EXERCISE DETAILS ::
Each line of the data below from the one holding "L0_gnn_b3: float32 [384]" to the one holding "jax.random.randint(ks[1], (M, HD), 0, 16, dtype=jnp.int32)", inclusive, is to be reproduced exactly; no other line belongs in the answer.

EXERCISE DATA ::
******

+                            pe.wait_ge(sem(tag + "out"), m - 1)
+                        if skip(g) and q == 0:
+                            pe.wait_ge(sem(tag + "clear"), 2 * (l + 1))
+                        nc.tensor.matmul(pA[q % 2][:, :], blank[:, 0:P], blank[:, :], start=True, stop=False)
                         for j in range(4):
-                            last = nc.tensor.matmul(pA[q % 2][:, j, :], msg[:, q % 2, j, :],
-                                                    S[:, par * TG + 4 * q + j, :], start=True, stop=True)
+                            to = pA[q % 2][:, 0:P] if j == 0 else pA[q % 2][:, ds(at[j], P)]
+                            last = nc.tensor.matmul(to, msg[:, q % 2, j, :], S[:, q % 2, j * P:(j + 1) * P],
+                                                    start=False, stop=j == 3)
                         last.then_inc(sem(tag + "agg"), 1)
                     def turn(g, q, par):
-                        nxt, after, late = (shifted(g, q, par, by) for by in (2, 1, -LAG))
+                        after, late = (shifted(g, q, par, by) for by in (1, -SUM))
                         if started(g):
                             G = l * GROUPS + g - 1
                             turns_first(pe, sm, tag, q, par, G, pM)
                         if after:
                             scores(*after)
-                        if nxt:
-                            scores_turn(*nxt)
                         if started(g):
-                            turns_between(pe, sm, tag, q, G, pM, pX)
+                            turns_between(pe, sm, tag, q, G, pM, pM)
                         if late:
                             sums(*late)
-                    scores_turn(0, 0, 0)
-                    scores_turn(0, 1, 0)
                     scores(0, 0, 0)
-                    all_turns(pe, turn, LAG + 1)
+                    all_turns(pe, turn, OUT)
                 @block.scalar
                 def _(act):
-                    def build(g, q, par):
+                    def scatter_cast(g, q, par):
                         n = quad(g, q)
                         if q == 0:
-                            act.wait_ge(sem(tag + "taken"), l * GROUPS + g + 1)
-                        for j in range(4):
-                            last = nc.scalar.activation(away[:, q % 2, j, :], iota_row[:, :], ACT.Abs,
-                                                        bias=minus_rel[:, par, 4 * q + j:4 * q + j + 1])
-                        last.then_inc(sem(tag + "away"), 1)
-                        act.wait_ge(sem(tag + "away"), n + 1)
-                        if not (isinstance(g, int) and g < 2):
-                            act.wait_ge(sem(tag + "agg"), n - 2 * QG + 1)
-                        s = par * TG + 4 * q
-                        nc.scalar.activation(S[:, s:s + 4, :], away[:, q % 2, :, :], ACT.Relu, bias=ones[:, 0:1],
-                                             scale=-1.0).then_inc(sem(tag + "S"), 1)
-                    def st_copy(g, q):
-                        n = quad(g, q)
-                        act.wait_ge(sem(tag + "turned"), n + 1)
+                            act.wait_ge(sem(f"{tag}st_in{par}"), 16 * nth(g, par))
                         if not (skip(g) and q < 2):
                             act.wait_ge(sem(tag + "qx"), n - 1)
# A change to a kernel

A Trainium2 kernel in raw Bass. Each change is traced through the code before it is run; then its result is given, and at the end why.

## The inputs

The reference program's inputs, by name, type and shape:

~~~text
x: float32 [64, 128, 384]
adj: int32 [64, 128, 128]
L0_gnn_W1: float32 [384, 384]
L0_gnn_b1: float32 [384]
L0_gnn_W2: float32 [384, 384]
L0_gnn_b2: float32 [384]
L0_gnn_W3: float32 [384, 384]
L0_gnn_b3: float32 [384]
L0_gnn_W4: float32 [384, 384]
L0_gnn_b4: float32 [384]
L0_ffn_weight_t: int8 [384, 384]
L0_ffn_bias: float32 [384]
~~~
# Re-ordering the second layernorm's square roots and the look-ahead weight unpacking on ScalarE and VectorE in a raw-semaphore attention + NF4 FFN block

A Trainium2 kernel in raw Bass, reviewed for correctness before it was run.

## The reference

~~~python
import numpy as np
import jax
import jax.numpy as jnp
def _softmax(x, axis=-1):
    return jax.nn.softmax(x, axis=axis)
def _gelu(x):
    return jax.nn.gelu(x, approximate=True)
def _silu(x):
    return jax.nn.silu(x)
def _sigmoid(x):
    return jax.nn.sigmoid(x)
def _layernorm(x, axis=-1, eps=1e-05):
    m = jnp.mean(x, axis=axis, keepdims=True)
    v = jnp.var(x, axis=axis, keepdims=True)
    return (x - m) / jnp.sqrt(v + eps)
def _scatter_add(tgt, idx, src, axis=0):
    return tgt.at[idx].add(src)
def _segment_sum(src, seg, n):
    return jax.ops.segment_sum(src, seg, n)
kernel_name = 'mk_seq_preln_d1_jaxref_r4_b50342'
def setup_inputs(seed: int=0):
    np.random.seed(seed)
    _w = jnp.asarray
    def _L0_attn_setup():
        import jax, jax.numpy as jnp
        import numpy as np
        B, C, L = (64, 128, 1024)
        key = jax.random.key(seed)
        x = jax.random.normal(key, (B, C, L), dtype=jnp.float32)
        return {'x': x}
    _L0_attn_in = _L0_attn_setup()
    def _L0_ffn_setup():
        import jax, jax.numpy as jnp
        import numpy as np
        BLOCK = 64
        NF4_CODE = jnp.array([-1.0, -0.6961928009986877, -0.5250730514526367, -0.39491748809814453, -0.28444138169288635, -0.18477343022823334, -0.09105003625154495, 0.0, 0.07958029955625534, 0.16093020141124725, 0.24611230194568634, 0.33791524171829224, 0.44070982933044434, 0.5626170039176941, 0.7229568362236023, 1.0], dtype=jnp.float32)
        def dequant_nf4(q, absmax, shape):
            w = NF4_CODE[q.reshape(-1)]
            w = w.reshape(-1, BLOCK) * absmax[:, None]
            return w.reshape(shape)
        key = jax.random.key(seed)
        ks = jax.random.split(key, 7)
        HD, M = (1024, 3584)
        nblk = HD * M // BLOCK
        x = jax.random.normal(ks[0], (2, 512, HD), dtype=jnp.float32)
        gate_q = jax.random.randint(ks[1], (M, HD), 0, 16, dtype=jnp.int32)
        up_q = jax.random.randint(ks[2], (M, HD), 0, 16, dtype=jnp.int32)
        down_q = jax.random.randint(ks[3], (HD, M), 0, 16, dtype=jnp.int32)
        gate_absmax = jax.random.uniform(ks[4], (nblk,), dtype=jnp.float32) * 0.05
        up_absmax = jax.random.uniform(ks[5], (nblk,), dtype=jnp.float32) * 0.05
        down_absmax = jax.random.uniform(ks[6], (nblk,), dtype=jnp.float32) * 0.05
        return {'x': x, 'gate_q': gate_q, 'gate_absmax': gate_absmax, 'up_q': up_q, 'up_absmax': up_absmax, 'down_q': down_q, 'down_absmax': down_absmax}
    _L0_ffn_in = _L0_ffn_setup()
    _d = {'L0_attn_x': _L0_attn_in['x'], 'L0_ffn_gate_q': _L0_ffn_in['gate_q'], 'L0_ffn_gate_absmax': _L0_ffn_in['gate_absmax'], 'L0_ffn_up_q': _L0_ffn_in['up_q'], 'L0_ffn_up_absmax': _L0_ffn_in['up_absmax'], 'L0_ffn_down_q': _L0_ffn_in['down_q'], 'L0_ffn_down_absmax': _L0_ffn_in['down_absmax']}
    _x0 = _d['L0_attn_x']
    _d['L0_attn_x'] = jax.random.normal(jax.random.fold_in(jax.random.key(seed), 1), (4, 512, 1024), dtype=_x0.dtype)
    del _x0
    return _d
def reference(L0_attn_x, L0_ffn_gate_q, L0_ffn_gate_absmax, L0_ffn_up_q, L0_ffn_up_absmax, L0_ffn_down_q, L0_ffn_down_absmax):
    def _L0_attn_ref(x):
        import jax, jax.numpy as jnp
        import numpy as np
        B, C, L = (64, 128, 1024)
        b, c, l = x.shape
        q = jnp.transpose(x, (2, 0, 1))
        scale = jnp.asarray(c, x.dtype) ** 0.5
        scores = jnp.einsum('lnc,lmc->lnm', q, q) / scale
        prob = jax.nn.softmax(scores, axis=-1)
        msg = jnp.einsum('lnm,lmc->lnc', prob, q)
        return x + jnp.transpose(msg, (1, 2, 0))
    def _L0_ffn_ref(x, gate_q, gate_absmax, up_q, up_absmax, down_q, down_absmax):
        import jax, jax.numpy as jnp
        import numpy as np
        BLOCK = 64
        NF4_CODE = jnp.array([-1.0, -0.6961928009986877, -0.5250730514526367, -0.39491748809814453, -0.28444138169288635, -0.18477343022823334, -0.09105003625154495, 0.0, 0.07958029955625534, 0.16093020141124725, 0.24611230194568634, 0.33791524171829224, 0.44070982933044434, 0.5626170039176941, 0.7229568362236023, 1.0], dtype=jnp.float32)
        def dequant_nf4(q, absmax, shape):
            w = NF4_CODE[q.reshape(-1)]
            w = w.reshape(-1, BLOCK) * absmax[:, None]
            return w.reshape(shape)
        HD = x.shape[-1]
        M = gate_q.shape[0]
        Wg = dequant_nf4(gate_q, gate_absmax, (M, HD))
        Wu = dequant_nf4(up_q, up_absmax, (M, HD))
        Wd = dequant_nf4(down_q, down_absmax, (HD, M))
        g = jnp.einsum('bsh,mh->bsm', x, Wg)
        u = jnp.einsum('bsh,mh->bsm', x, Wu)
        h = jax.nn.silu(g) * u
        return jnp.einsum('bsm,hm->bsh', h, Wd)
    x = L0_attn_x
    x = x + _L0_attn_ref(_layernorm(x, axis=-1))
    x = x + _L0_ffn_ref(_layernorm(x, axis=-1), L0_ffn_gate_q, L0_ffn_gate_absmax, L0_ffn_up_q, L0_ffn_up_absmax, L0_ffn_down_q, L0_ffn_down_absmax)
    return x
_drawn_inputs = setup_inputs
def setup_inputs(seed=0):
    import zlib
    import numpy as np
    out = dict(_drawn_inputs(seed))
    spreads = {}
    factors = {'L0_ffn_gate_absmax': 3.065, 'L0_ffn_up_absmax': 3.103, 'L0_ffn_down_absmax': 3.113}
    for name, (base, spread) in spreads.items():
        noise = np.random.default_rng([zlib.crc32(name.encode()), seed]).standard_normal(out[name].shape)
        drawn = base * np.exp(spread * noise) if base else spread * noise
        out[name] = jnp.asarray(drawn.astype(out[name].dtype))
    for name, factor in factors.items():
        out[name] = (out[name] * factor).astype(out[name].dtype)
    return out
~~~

******

SOLUTION TO THE PROBLEM ::
L0_gnn_b3: float32 [384]
L0_gnn_W4: float32 [384, 384]
L0_gnn_b4: float32 [384]
L0_ffn_weight_t: int8 [384, 384]
L0_ffn_bias: float32 [384]
~~~
# Re-ordering the second layernorm's square roots and the look-ahead weight unpacking on ScalarE and VectorE in a raw-semaphore attention + NF4 FFN block

A Trainium2 kernel in raw Bass, reviewed for correctness before it was run.

## The reference

~~~python
import numpy as np
import jax
import jax.numpy as jnp
def _softmax(x, axis=-1):
    return jax.nn.softmax(x, axis=axis)
def _gelu(x):
    return jax.nn.gelu(x, approximate=True)
def _silu(x):
    return jax.nn.silu(x)
def _sigmoid(x):
    return jax.nn.sigmoid(x)
def _layernorm(x, axis=-1, eps=1e-05):
    m = jnp.mean(x, axis=axis, keepdims=True)
    v = jnp.var(x, axis=axis, keepdims=True)
    return (x - m) / jnp.sqrt(v + eps)
def _scatter_add(tgt, idx, src, axis=0):
    return tgt.at[idx].add(src)
def _segment_sum(src, seg, n):
    return jax.ops.segment_sum(src, seg, n)
kernel_name = 'mk_seq_preln_d1_jaxref_r4_b50342'
def setup_inputs(seed: int=0):
    np.random.seed(seed)
    _w = jnp.asarray
    def _L0_attn_setup():
        import jax, jax.numpy as jnp
        import numpy as np
        B, C, L = (64, 128, 1024)
        key = jax.random.key(seed)
        x = jax.random.normal(key, (B, C, L), dtype=jnp.float32)
        return {'x': x}
    _L0_attn_in = _L0_attn_setup()
    def _L0_ffn_setup():
        import jax, jax.numpy as jnp
        import numpy as np
        BLOCK = 64
        NF4_CODE = jnp.array([-1.0, -0.6961928009986877, -0.5250730514526367, -0.39491748809814453, -0.28444138169288635, -0.18477343022823334, -0.09105003625154495, 0.0, 0.07958029955625534, 0.16093020141124725, 0.24611230194568634, 0.33791524171829224, 0.44070982933044434, 0.5626170039176941, 0.7229568362236023, 1.0], dtype=jnp.float32)
        def dequant_nf4(q, absmax, shape):
            w = NF4_CODE[q.reshape(-1)]
            w = w.reshape(-1, BLOCK) * absmax[:, None]
            return w.reshape(shape)
        key = jax.random.key(seed)
        ks = jax.random.split(key, 7)
        HD, M = (1024, 3584)
        nblk = HD * M // BLOCK
        x = jax.random.normal(ks[0], (2, 512, HD), dtype=jnp.float32)
        gate_q = jax.random.randint(ks[1], (M, HD), 0, 16, dtype=jnp.int32)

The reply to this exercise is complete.